05/06/2020

6min read

#thoughts

Technology and originality in 2020

Over the last week, this topic has been very recurrent in my life - in the LinkedIn newsfeed, in conversations that I’ve heard and even several close people are speaking about it.

A great friend of mine, Ricardo Franzen, recorded a video (in portuguese) talking about it - “A criatividade ainda existe ou é tudo plágio?” (“Is creativity still there or is it all plagiarism?”).

His thoughts are driven to the world of photography, but we can bring it to the world of musics and the arts, to the world of technology and even to the content we’re daily producing. The line that separates inspiration and reference from plagiarism and copying is very thin - for some people, it’s almost invisible.

I also was impacted by Paulo Luan M.’s text (in portuguese), about “O problema de quem faz Bootcamps na visão de quem contrata” (“The problem of who does Bootcamps in the eyes of those who hire”). These two contents brought up something I’ve always cared about, but I see a lot of new professionals today who don’t have a concern about - intellectual property.

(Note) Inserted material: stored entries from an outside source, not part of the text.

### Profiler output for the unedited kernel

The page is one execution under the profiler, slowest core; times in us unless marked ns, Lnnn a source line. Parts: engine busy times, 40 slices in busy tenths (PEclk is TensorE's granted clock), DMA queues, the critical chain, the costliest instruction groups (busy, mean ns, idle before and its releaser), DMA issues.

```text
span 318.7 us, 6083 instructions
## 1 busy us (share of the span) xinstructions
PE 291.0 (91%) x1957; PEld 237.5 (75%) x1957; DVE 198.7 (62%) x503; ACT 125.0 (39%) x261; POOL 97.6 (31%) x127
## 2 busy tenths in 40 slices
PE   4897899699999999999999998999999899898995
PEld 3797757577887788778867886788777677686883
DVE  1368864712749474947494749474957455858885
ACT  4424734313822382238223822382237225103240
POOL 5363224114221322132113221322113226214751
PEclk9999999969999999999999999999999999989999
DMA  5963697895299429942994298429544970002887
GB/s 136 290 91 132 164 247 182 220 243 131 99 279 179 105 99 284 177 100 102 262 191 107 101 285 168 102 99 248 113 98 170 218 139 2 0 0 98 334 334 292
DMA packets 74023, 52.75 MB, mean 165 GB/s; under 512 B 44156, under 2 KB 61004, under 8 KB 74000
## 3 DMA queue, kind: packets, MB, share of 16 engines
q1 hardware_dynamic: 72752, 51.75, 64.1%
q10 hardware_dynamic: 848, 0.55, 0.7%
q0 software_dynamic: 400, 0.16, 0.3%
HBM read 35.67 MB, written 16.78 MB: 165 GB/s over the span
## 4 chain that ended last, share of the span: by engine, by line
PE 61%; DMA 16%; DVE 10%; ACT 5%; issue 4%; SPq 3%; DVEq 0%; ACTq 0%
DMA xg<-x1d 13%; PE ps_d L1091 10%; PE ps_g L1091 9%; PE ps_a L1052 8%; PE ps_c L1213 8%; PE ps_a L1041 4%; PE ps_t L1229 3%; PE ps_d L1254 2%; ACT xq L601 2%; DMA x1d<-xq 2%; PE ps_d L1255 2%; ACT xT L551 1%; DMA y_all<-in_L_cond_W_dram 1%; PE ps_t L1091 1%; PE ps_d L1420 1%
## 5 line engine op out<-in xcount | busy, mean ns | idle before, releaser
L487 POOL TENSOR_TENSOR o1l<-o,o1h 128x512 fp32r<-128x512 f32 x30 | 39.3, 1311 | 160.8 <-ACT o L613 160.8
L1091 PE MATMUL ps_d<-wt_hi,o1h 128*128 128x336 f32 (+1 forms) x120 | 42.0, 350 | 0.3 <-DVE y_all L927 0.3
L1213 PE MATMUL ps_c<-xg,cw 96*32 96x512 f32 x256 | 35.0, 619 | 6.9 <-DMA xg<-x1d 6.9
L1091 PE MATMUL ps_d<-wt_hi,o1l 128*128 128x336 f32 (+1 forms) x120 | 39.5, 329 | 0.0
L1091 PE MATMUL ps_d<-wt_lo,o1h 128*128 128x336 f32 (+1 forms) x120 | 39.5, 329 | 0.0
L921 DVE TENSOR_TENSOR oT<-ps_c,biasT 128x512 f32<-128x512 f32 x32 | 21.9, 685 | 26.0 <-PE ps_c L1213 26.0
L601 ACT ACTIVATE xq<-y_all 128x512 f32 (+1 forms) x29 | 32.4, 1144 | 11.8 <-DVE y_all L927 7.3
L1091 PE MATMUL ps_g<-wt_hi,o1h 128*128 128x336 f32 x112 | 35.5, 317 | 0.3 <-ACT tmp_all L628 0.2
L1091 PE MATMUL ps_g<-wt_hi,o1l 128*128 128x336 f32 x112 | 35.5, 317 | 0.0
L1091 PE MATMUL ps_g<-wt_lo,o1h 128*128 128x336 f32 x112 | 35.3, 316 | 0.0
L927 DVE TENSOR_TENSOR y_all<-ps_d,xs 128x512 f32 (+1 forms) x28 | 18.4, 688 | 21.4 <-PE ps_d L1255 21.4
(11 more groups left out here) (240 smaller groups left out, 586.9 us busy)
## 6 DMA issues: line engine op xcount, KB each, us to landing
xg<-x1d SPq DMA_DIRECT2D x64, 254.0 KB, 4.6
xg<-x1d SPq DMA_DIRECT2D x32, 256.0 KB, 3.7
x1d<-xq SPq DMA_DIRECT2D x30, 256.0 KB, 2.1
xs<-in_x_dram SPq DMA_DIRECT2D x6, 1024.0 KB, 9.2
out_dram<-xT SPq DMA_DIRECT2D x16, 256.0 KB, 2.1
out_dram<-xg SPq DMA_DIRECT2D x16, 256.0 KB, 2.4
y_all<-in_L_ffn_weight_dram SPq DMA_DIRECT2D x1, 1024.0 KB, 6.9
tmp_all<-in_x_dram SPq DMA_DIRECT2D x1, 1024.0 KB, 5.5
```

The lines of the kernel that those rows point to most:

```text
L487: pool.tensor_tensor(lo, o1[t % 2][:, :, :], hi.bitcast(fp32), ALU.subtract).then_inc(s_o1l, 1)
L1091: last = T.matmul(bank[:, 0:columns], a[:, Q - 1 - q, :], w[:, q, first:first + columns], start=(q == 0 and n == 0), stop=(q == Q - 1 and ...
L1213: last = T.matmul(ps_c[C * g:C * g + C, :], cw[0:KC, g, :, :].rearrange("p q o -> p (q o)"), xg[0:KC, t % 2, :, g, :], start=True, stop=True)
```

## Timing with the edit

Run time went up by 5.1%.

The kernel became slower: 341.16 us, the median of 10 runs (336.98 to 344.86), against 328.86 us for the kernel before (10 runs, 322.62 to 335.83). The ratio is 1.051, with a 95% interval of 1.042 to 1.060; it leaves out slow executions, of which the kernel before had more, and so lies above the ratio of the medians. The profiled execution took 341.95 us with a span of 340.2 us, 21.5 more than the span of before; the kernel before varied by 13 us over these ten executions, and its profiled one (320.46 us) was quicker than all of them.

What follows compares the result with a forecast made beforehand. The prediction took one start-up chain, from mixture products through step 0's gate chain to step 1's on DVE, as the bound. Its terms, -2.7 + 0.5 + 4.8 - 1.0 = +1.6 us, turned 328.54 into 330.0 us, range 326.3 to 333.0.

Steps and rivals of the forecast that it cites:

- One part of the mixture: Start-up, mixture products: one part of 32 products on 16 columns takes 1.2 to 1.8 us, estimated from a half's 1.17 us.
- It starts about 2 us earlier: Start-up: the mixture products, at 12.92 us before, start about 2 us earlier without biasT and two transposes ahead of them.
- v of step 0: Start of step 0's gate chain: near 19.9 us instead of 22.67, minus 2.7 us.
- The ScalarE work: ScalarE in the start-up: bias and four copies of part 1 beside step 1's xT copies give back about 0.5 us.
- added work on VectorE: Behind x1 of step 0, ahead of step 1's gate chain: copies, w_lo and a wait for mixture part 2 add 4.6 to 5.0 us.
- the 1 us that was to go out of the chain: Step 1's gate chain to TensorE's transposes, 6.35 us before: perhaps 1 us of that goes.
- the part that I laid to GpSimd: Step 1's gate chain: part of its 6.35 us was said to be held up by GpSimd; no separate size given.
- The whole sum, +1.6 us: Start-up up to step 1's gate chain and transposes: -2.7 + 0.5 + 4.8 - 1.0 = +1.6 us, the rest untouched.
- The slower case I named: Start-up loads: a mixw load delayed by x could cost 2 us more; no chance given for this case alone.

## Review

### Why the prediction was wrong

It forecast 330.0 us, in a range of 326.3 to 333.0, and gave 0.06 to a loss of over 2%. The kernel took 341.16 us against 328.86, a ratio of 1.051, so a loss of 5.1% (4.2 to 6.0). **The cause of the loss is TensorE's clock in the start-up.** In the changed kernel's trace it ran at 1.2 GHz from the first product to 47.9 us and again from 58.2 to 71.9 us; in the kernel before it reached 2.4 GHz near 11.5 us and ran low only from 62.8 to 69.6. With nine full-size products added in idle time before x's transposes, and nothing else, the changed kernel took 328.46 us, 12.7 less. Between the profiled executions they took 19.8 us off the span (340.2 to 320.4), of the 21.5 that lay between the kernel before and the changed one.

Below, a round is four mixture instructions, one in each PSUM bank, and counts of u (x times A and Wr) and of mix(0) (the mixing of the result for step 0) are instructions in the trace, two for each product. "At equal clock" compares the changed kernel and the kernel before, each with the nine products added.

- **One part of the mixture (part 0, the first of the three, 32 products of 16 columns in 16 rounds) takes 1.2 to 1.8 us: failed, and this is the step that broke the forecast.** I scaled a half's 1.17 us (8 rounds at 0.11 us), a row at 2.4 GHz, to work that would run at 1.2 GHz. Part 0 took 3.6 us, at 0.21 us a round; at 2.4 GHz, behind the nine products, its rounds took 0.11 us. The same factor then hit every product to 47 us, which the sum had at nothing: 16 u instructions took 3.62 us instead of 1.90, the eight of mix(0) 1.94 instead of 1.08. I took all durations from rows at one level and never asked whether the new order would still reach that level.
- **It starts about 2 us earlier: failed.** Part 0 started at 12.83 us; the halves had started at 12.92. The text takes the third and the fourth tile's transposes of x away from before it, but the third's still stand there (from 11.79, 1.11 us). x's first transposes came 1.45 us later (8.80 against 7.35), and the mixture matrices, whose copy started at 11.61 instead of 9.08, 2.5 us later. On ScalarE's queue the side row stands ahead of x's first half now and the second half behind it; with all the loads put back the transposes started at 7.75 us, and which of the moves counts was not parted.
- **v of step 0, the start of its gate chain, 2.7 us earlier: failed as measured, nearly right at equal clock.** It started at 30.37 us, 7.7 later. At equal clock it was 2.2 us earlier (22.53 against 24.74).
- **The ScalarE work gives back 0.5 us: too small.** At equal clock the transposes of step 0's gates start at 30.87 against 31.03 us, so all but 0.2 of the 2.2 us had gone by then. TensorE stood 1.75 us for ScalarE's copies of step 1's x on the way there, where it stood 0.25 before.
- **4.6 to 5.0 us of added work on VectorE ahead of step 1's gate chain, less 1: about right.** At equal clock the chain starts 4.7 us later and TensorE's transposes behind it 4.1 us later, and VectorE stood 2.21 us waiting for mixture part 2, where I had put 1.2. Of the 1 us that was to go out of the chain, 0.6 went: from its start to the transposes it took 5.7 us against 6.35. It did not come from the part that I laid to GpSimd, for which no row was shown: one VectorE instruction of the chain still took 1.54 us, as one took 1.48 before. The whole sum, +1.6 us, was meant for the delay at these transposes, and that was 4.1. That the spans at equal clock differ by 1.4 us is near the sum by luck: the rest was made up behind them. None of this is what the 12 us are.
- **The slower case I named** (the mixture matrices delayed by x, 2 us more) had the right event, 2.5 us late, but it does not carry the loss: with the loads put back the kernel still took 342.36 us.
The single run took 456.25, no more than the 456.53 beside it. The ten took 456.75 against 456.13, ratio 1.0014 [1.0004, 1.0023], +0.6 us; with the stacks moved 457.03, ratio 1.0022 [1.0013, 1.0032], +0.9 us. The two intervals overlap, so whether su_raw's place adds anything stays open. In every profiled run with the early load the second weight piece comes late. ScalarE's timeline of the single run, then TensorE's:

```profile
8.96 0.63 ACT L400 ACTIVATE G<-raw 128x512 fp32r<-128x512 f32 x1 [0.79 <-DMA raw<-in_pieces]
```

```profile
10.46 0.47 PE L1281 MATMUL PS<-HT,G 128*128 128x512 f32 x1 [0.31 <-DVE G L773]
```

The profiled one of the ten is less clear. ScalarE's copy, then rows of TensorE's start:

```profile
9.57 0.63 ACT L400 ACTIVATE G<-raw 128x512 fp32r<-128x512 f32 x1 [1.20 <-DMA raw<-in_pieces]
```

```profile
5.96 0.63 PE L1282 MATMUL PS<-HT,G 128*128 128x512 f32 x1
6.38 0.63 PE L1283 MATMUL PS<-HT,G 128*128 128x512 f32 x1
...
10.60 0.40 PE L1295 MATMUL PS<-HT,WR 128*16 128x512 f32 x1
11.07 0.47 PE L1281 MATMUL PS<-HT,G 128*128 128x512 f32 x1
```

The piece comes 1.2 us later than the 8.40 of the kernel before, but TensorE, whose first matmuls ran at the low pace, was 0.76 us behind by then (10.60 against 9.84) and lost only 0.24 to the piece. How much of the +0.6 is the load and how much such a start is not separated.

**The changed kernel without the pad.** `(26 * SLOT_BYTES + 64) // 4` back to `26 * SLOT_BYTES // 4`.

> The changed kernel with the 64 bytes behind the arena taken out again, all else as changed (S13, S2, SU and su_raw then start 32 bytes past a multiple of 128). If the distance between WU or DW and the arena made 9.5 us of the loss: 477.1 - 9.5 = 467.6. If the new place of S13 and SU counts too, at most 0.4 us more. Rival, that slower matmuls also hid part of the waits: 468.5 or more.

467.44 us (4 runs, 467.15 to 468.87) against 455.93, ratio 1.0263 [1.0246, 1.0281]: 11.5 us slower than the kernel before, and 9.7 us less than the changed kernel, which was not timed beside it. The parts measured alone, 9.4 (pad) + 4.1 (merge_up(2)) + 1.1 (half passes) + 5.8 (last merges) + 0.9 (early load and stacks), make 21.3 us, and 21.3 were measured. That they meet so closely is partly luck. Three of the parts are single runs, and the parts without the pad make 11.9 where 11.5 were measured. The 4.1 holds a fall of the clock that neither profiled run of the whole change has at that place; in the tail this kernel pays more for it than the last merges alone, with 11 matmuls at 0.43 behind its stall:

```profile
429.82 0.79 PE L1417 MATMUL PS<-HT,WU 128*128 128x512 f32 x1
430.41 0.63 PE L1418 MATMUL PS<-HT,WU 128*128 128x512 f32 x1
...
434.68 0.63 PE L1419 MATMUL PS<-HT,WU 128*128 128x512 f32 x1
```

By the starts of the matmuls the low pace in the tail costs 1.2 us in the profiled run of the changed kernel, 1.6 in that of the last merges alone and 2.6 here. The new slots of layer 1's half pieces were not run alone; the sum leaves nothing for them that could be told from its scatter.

I already want to make it very explicit here that I do not want, in any way, to condemn and/or crucify bootcamps. Although I never made one, I follow several channels and sources of content about development very closely.

In fact, I’m negatively surprised by the low number of reliable Brazilian development sources - we have the potential for much more!

Even because, if I wanted to speak ill of someone, I’d be being very hypocritical; my criticism is directed only to the act of just copying and not creating. And I want to show you the reason.

I work as a front-end developer for a while, and I’ve been involved a lot with open source - an initiative based on collaboration. Altought the codes are open, they also have a license and they’re designed/created by someone - many of those licenses do allow copies and distribution, so it’s important to be aware of these points.

But, still on the plagiarism issue: I’ve also done some mentoring throughout my career, especially on development. I always instruct those who were listening to be inspired by things they liked - a page, a website, a system - but, never to copy it. Because, copying is too easy. And in the real world, in the job market, nothing has ever been and will not be easy.

Paulo’s “criticism” about bootcamps is valid - althought I never made one, I see that the final results of the project is always the same; redoing the X app or Y website interface/feature…

This is good and bad at the same time; good becase there are people who are teaching and people who are learning. And bad becase the primary part of the creating process of creating things is overlooked: creativity. In the end, what bothers me about it is that we may be creating “functional illiterates” within the world of technology.

Functional illiterates? Yes - automatic people who just do things; but can’t understand the essence nor the logic under the hood.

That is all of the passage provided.